Work instructions:
Wherever the word "change" turns up in a line of the entries, copy that line.

---

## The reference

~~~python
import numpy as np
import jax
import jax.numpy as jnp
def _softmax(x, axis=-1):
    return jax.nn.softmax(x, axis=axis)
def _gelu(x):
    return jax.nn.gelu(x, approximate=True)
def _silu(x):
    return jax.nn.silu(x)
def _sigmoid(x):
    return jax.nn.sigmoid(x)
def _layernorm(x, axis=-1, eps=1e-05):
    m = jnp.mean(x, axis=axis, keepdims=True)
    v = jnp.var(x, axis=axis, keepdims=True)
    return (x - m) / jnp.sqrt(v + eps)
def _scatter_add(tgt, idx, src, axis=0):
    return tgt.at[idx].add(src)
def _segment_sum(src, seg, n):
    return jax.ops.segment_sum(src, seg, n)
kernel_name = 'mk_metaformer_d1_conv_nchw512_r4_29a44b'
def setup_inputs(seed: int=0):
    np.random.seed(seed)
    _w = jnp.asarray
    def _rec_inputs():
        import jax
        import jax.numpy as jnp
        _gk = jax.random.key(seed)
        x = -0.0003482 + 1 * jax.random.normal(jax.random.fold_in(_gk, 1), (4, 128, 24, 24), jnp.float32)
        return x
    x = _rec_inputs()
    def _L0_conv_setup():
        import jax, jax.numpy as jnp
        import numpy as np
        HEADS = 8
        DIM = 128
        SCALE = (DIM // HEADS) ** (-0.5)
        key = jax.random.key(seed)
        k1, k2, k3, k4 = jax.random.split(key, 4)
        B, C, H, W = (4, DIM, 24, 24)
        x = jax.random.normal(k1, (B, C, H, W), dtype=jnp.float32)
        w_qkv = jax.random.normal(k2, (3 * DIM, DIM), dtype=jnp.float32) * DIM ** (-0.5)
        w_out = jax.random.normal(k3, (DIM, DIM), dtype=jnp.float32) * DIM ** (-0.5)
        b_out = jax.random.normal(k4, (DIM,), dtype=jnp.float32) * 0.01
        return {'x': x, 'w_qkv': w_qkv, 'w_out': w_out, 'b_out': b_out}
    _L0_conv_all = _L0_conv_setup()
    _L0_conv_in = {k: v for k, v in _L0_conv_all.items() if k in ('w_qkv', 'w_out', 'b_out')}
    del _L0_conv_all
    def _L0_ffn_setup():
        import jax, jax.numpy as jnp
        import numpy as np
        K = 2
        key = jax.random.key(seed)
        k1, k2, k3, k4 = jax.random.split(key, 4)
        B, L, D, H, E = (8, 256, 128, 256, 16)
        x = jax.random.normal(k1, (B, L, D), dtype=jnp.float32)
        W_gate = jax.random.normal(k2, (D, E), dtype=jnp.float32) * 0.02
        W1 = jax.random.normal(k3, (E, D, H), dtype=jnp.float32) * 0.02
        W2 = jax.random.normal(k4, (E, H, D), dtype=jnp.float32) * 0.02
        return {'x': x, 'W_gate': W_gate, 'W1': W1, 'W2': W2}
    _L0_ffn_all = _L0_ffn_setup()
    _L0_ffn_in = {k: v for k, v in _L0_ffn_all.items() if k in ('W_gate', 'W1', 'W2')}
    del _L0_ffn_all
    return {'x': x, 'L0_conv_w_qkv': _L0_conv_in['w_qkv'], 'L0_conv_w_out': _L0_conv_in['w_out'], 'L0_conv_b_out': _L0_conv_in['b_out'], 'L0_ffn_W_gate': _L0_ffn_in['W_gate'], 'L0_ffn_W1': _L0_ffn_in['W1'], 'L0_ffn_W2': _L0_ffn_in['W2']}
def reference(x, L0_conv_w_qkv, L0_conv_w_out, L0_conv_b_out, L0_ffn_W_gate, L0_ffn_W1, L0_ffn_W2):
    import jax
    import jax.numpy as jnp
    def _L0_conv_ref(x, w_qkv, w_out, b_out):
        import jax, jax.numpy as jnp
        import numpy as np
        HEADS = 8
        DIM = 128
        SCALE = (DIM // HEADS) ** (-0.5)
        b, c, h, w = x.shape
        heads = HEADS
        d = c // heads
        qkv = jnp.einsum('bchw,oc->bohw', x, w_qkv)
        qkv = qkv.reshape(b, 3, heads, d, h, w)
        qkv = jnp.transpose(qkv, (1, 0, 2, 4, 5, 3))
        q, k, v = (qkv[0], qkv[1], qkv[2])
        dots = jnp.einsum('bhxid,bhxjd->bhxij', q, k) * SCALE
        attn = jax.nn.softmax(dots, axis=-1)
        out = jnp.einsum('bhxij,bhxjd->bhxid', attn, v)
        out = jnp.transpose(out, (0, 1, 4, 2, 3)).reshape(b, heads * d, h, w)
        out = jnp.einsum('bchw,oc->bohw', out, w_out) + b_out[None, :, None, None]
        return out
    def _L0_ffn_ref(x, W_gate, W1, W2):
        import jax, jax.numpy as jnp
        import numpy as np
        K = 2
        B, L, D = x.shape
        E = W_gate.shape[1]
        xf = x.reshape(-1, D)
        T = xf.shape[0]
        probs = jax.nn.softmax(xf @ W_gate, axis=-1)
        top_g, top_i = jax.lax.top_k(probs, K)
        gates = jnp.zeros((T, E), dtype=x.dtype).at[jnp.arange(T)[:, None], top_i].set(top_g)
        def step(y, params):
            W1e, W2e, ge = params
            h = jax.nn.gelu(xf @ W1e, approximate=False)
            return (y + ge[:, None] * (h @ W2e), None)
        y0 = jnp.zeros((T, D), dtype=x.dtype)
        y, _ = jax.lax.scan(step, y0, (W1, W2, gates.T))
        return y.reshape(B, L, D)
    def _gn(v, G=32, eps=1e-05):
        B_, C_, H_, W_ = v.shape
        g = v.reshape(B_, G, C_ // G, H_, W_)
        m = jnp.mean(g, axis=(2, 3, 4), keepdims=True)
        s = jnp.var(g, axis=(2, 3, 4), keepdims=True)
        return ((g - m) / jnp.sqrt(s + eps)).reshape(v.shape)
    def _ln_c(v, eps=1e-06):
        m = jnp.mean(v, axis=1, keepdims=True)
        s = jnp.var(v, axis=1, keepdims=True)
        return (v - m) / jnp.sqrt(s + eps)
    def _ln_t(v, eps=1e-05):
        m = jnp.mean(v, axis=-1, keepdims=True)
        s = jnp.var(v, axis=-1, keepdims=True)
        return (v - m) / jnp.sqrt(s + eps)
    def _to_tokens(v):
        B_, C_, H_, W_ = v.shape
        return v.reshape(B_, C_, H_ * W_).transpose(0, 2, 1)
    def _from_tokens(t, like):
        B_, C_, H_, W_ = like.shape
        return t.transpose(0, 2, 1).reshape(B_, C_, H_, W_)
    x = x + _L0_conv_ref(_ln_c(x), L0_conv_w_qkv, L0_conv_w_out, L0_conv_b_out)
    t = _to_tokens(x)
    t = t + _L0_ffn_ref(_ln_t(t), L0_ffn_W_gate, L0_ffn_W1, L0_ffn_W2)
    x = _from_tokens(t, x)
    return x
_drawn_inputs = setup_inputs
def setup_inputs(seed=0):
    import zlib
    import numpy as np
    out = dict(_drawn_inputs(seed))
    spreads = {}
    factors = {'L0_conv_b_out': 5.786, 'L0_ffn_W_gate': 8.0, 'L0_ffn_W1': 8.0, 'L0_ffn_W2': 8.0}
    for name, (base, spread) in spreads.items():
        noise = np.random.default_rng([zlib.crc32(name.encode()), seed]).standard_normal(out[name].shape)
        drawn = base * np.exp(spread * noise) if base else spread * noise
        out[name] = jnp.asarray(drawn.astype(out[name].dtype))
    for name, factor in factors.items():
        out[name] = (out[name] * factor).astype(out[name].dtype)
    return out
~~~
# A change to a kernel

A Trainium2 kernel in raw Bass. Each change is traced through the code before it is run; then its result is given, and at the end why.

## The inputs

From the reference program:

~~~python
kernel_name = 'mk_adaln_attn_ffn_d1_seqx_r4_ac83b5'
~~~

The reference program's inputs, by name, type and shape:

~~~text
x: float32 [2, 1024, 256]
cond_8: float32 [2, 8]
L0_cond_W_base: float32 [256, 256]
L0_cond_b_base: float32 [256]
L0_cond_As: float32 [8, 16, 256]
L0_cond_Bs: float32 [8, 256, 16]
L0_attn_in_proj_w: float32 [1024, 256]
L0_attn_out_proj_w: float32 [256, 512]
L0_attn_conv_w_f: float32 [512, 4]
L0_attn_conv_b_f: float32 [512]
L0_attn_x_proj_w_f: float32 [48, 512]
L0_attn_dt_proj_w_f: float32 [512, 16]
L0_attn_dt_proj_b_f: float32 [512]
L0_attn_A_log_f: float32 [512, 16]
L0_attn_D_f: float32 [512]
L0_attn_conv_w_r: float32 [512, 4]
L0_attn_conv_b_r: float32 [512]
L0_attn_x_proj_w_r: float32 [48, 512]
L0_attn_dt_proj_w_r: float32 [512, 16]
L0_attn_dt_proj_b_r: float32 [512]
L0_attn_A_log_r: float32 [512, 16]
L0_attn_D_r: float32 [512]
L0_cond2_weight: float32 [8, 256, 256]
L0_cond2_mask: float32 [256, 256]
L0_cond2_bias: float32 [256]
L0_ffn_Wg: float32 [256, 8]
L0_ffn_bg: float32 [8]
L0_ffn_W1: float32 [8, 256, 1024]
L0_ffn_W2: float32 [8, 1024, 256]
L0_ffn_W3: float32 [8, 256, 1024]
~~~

---

Result of the task:
# A change to a kernel
A Trainium2 kernel in raw Bass. Each change is traced through the code before it is run; then its result is given, and at the end why.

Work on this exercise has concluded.